■ The records

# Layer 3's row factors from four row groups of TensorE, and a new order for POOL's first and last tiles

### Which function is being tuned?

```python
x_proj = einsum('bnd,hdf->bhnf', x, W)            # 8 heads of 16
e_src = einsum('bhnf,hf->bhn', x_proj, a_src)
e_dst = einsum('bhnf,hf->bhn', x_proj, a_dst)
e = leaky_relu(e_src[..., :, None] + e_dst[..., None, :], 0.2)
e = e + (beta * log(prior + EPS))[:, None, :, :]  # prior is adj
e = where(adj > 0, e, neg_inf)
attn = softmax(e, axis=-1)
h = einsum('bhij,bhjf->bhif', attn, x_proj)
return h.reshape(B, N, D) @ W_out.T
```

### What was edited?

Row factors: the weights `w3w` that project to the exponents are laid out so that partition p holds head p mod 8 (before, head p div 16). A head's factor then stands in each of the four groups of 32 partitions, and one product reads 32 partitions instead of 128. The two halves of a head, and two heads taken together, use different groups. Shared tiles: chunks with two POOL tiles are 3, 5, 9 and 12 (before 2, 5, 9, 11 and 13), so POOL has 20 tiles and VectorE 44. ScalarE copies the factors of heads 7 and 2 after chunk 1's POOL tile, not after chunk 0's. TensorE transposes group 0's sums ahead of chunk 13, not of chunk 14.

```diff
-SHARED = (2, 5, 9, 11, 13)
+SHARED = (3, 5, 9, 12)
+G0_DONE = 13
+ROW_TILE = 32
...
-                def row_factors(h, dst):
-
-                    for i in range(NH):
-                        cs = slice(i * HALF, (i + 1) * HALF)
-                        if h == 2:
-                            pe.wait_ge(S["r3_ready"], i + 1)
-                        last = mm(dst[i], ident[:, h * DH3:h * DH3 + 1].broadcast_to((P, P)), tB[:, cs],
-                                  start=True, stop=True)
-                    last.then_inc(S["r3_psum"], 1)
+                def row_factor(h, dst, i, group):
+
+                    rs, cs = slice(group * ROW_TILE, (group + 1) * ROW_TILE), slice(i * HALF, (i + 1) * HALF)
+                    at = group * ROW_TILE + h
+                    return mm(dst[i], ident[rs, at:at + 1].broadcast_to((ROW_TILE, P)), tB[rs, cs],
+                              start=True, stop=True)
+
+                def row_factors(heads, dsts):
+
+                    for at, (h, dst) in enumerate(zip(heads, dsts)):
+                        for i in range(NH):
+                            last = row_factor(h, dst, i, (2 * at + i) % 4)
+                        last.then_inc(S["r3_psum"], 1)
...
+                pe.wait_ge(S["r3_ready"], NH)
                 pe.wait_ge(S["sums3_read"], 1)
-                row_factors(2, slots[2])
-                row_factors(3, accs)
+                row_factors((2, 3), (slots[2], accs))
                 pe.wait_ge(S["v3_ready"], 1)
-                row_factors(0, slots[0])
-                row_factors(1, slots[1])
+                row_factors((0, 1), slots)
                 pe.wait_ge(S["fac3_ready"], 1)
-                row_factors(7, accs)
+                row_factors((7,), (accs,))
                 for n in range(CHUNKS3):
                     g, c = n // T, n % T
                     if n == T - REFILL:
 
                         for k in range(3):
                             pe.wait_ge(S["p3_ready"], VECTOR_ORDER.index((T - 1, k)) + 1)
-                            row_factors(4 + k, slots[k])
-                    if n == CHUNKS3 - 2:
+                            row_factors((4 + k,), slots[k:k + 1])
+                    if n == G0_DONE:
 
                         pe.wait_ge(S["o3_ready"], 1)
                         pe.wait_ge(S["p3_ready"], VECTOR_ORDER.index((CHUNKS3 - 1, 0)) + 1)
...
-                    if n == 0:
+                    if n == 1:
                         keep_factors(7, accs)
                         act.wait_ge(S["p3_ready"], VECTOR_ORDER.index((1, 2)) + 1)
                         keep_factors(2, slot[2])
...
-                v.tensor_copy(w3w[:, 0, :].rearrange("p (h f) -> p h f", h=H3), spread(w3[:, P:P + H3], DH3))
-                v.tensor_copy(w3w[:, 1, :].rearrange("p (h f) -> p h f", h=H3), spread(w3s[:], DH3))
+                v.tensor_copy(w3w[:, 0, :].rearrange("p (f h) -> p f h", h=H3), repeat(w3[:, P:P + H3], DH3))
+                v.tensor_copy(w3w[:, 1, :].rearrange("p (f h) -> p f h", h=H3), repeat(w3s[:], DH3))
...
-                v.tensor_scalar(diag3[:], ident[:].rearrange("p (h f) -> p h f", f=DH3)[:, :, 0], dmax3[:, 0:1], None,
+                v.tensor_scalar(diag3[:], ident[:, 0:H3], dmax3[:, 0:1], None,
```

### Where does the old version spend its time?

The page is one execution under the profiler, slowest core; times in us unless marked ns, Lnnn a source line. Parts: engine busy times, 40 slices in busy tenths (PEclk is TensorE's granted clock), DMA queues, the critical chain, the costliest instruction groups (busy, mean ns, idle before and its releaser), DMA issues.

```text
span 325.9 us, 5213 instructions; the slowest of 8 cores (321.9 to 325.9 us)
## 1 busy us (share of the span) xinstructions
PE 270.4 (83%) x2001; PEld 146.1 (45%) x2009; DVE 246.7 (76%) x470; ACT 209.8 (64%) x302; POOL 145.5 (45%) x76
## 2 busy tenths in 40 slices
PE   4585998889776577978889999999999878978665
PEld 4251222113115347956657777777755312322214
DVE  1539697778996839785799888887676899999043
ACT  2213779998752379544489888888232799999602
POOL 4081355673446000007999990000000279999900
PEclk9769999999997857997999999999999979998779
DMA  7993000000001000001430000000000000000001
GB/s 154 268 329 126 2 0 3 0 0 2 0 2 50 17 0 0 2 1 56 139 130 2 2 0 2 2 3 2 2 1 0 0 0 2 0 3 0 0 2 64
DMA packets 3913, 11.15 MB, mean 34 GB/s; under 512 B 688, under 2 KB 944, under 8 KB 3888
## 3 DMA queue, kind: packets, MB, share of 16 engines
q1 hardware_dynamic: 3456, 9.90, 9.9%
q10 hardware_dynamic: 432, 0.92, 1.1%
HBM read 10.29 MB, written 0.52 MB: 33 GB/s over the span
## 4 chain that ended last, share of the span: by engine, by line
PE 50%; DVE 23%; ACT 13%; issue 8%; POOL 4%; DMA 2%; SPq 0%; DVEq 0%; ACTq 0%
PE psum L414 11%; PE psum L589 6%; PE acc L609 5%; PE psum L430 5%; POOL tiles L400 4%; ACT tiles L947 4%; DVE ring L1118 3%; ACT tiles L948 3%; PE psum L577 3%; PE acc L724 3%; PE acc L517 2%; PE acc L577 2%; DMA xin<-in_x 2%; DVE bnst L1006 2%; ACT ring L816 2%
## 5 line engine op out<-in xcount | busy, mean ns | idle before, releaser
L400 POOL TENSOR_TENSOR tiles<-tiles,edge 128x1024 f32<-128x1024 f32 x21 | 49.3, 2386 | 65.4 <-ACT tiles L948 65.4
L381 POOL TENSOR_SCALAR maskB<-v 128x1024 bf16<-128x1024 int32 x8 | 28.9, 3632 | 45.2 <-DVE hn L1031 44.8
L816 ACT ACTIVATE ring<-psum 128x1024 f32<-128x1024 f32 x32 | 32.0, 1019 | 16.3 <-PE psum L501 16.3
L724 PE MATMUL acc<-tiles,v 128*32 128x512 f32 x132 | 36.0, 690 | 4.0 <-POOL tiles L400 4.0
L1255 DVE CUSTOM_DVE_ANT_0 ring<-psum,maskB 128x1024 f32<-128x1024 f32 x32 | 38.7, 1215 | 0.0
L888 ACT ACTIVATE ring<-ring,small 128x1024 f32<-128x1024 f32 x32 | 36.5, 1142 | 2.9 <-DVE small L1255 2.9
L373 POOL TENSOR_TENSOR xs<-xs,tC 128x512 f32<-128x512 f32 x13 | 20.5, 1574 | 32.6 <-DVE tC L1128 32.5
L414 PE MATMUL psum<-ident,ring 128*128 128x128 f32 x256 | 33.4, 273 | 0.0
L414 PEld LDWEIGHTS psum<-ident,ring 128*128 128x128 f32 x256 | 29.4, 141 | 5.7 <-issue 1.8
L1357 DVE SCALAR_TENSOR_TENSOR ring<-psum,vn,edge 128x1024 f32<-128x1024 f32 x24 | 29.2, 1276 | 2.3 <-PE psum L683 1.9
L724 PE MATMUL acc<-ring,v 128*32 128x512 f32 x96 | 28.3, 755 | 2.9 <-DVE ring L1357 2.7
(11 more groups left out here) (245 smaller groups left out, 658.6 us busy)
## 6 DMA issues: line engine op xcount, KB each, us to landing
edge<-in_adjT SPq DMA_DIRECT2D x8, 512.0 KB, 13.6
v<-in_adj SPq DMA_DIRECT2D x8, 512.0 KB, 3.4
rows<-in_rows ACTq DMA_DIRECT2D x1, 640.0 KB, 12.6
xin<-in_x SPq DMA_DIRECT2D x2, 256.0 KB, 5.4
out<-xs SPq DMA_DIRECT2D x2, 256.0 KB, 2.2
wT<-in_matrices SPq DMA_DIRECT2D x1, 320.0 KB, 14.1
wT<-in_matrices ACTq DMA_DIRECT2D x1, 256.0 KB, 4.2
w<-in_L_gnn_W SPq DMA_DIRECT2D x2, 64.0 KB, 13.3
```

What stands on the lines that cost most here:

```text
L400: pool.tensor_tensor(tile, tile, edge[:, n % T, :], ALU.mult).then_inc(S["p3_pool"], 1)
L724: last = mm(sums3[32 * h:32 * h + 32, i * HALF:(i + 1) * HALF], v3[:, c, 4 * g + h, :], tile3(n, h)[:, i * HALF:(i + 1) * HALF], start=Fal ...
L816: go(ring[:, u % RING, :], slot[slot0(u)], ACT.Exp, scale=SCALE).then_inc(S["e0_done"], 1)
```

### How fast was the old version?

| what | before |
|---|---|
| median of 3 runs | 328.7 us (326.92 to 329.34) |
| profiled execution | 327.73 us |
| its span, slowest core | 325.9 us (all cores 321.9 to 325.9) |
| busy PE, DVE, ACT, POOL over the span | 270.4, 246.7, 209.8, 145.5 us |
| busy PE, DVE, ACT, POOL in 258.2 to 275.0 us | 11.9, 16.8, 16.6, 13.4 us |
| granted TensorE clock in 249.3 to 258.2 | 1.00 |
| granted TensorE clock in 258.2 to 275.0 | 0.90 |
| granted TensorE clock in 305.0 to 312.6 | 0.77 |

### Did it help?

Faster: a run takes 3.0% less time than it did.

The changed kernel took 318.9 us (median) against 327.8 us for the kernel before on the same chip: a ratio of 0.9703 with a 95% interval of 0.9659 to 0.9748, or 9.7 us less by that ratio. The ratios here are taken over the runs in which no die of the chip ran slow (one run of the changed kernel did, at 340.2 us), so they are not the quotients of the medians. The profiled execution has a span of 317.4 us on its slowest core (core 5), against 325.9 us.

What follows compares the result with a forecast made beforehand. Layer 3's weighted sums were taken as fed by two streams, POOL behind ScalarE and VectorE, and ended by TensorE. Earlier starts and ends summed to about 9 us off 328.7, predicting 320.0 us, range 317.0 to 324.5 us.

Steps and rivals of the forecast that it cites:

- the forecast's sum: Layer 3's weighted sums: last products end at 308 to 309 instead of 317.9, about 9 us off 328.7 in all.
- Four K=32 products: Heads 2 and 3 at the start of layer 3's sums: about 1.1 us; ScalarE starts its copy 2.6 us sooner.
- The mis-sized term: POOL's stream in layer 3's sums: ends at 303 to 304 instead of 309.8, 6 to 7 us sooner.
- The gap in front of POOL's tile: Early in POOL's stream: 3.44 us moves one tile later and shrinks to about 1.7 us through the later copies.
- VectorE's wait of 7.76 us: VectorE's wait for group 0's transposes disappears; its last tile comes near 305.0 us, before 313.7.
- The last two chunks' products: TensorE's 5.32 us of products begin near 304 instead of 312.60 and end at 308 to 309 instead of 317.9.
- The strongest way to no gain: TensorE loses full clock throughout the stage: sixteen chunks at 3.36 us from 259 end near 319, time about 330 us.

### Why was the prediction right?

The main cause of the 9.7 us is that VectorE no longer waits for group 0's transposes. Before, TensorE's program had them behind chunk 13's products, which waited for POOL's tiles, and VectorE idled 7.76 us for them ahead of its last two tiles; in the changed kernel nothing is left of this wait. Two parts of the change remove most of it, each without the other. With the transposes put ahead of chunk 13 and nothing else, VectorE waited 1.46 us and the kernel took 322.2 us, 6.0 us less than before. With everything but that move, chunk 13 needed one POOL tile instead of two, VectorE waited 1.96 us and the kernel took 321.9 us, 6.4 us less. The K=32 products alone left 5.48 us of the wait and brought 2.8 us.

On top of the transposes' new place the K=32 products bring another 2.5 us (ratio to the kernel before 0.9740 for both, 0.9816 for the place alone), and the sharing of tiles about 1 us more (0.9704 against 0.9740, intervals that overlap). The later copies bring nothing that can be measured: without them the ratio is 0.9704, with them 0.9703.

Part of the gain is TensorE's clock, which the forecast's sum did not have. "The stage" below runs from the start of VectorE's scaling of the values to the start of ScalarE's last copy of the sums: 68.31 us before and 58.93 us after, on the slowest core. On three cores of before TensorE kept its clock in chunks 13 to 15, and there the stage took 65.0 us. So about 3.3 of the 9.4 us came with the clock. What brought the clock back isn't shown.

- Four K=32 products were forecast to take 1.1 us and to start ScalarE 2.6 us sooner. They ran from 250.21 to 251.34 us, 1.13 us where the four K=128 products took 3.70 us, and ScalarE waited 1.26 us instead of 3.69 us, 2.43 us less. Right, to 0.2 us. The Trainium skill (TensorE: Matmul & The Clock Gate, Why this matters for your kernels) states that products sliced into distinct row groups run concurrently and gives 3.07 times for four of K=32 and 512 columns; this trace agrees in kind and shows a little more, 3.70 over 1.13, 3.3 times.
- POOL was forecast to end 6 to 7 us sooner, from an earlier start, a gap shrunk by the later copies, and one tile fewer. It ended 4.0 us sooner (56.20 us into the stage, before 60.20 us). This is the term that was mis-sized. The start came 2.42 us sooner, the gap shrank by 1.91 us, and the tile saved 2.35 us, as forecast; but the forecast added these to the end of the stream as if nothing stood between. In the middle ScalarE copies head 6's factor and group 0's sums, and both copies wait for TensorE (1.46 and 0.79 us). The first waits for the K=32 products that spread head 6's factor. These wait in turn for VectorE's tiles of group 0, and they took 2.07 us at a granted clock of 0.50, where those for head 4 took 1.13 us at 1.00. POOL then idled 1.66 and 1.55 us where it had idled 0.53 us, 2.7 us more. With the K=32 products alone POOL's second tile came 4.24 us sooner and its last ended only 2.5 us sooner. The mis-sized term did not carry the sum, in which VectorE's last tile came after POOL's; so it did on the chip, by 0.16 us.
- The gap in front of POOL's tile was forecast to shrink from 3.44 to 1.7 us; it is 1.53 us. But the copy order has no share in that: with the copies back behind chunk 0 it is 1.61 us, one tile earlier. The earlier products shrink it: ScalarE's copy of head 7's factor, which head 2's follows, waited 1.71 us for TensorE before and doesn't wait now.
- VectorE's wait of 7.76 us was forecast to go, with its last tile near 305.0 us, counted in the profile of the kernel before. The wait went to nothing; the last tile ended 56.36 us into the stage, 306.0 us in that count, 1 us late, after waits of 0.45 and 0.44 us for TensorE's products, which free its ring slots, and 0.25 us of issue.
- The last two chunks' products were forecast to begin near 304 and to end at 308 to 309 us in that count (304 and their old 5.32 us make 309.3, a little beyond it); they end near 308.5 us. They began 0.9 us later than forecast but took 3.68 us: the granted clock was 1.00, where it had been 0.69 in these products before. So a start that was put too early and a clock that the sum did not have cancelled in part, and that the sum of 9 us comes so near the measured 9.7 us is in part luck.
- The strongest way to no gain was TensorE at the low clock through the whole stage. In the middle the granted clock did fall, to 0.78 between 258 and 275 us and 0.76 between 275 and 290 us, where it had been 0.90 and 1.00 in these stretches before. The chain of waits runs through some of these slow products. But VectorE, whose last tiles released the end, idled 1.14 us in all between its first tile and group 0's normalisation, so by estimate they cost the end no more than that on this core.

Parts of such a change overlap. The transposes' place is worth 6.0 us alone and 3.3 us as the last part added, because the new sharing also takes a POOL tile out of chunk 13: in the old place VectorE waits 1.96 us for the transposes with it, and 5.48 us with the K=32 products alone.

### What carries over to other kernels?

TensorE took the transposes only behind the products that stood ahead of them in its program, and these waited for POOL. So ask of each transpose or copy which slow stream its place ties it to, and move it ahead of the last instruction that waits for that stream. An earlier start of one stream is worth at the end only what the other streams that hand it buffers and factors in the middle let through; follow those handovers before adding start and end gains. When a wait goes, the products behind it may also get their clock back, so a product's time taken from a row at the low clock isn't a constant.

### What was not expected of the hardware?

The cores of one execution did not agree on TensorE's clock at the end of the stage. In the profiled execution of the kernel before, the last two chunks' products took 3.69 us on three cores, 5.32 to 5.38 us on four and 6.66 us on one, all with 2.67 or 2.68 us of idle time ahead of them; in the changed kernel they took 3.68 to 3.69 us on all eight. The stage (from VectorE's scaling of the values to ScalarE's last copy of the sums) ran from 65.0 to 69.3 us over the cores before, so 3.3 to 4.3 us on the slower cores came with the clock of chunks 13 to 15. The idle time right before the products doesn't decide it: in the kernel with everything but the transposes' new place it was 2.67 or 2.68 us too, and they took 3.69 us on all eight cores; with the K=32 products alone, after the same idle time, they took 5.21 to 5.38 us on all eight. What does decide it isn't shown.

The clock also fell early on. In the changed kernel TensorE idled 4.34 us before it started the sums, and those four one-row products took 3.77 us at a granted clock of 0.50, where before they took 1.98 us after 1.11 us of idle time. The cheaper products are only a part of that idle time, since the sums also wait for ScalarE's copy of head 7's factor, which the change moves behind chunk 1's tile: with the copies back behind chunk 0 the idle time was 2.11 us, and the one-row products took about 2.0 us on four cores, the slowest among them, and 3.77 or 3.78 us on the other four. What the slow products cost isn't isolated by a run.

■ Task objective
Write out every line of the data that holds the word "maskB".

■ Finished task
L381 POOL TENSOR_SCALAR maskB<-v 128x1024 bf16<-128x1024 int32 x8 | 28.9, 3632 | 45.2 <-DVE hn L1031 44.8
L1255 DVE CUSTOM_DVE_ANT_0 ring<-psum,maskB 128x1024 f32<-128x1024 f32 x32 | 38.7, 1215 | 0.0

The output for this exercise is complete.